The recent CDC report, based on surveys conducted in 2011, found that almost one in five women (and 1.7 percent of men) have been raped in their lifetimes. In a single year, 1.6 percent of women reported experiences that are considered rape—almost two million cases. But the NCVS report recorded just 243,800 cases of rape or sexual assault in that year, 12 percent of the CDC findings. Meanwhile, a report compiled by the FBI, which only documents cases that were brought to police, shows only 83,425 rapes that year.
Why the big disparities? Different goals, and different kinds of questions.
This difference made the CDC’s survey broader, especially in the case of victims who were under the influence during the attack. The CDC counted alcohol- and drug-facilitated rape, asking if the respondents had ever experienced various sex acts while “drunk, high, drugged, or passed out and unable to consent.” But, as Scott Berkowitz at RAINN, the Rape and Incest Abuse National Network, pointed out, not all of those 1.2 million cases in 2011 would be considered rape by the Department of Justice. Due to the survey question’s phrasing, a person who had been drunk—but still considered herself capable of giving consent—might have answered yes to that question. A CDC spokesperson clarified that being unable to consent is key to the CDC’s definition of rape.

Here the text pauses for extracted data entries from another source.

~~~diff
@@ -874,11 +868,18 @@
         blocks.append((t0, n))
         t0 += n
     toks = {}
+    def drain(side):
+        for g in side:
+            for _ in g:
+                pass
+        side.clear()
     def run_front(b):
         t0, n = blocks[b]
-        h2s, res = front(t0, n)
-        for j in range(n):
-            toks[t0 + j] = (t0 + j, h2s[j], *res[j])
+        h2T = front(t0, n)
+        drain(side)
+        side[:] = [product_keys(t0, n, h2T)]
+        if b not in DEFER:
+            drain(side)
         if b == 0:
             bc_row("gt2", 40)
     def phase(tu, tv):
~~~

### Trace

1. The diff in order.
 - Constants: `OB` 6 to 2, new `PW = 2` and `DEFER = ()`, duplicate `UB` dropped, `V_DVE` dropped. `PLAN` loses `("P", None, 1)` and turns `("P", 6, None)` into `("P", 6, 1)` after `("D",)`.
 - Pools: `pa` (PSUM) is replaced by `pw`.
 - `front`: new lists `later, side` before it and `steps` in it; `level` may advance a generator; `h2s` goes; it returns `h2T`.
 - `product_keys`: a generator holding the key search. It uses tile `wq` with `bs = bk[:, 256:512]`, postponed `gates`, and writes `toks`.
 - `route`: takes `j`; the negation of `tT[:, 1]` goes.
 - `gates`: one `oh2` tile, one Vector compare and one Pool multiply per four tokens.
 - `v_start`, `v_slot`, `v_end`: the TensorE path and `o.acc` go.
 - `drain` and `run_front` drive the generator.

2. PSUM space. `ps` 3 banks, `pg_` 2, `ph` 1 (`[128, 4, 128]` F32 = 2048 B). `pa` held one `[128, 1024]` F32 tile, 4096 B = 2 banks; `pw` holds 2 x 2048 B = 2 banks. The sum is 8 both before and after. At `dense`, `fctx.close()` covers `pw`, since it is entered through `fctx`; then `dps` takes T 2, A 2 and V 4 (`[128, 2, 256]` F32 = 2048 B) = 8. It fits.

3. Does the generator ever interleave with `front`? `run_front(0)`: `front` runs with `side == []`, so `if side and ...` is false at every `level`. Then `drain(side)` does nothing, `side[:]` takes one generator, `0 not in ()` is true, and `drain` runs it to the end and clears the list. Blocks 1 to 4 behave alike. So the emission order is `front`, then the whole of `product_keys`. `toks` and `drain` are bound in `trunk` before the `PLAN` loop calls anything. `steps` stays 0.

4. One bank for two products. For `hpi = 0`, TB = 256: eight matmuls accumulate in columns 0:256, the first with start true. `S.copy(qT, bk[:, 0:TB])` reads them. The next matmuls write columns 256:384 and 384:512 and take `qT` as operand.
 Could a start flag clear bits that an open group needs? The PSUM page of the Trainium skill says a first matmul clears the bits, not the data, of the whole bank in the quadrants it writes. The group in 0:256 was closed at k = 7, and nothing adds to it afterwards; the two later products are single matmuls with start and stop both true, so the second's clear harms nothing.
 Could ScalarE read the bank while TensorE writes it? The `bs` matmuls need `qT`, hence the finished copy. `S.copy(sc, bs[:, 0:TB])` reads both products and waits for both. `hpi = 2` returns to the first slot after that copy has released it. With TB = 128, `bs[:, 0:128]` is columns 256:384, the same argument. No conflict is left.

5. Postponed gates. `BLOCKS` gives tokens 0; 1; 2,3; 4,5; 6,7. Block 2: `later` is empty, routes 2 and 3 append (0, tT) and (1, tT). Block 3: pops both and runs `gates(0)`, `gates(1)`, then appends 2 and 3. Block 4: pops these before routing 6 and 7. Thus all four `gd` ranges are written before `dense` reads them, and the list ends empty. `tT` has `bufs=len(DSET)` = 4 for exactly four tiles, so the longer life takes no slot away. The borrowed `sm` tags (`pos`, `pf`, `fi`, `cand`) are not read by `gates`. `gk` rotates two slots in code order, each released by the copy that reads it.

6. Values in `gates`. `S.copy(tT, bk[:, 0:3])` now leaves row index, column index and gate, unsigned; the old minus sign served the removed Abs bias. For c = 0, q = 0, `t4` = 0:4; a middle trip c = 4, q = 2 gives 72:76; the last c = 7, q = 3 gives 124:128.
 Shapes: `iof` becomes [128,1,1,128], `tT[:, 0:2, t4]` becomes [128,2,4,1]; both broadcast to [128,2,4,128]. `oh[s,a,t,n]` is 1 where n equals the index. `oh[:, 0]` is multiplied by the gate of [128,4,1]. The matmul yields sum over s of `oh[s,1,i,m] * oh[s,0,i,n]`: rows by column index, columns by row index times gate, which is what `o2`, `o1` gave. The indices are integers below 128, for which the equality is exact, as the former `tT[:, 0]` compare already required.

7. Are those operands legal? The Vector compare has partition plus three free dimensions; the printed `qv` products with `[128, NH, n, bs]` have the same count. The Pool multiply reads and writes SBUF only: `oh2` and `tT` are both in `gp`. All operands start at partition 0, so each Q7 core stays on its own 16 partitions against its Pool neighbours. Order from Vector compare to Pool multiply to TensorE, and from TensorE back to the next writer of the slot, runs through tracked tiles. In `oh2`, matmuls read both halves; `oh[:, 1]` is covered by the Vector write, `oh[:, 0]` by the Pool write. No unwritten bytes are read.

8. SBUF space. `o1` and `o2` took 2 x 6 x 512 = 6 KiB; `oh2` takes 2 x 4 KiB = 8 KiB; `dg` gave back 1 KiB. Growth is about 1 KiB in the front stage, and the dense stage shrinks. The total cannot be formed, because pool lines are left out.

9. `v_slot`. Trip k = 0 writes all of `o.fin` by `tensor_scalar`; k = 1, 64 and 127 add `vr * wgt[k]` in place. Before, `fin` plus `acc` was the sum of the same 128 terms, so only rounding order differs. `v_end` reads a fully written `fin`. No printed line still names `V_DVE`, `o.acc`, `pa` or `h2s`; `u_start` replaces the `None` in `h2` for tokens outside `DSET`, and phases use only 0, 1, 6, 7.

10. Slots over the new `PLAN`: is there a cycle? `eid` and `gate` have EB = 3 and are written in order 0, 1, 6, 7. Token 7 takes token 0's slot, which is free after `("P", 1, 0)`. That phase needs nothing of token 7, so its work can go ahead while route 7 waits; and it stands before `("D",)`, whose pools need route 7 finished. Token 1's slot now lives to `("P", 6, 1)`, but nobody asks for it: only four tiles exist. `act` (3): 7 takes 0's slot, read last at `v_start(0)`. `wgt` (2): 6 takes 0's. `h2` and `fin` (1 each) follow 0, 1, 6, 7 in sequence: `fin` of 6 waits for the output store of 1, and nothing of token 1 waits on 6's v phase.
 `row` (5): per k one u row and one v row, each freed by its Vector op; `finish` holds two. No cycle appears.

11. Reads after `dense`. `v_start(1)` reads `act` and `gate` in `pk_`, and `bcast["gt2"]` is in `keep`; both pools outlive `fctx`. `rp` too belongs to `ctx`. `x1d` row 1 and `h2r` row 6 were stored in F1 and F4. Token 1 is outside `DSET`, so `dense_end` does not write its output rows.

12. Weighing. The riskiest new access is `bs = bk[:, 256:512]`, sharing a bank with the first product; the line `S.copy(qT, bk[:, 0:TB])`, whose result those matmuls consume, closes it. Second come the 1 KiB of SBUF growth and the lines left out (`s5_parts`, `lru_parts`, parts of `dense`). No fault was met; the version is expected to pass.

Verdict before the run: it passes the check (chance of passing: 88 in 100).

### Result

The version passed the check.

That’s confusing. There’s a note at the end of the article saying a clarification by the CDC had been added, and that last sentence must be the clarification, which seems to be saying the opposite of what the previous sentence says. The interpolated “but still considered herself capable of giving consent” confuses the issue. Anyway…Groden seems to be saying that the CDC survey includes women who maybe sort of consented but were drunk or high.
Still, the CDC numbers are a reminder of how many sexual assaults and rapes go unreported. The total number of rapes reported to police in 2011 was 83,425—far lower than either the NCVS or CDC numbers. If the 2011 CDC estimate—almost two million people cases—all fit the legal definition of rape, that would mean only 4 percent were reported to the police. Even excluding alcohol- and drug-facilitated rapes, the 716,000 counts of completed or attempted penetration recorded by the CDC still add up to more than eight times the cases recorded by the FBI and almost three times as many as the Department of Justice. While finding an indisputable number of rape victims seems to be a Holy Grail, the CDC report certainly reveals that the most widely accepted estimates aren’t high enough.
Many rapes don’t get reported; many rapes don’t get counted. Imagine my lack of surprise.
Hj Hornbeck says
Four percent? Wild, Canada’s rate for reporting sexual assault is about 8%. Britain has a reporting rate of 20%*.
But it’s nearly impossible to compare one country to one another. “Rape” isn’t a legal term of art up here, all we have is sexual assault (and even then, we lump sexual and non-sexual assault together). The US has at least 51 slightly different legal definitions, but generally it’s rape, sexual assault, sexual contact. The UK is a singular version of the USA, but is MUCH better at incorporating consent.
And even ignoring that, we have issues around where the case goes. Are we talking cases reported, or cases “cleared” (forwarded for prosecution)? If it’s the latter, then in Canada you’ve gotta lop off a third of the reports. Only care about convictions? Strike off about half of the remainder. In the USA, should we include someone charged for rape but convicted of sexual assault as a successful conviction, or a failed one?
It’s all complicated stuff. If you want to learn more, and don’t mind a British-centric view, I recommend:
Walby, S, Armstrong, J, Strid, S. “Developing measures of multiple forms of sexual violence and their contested treatment in the criminal justice system.” Handbook on sexual violence. Routledge, 2011.
* If you’re feeling too happy about this, look at the conviction rates for sexual assault according to gender on that page.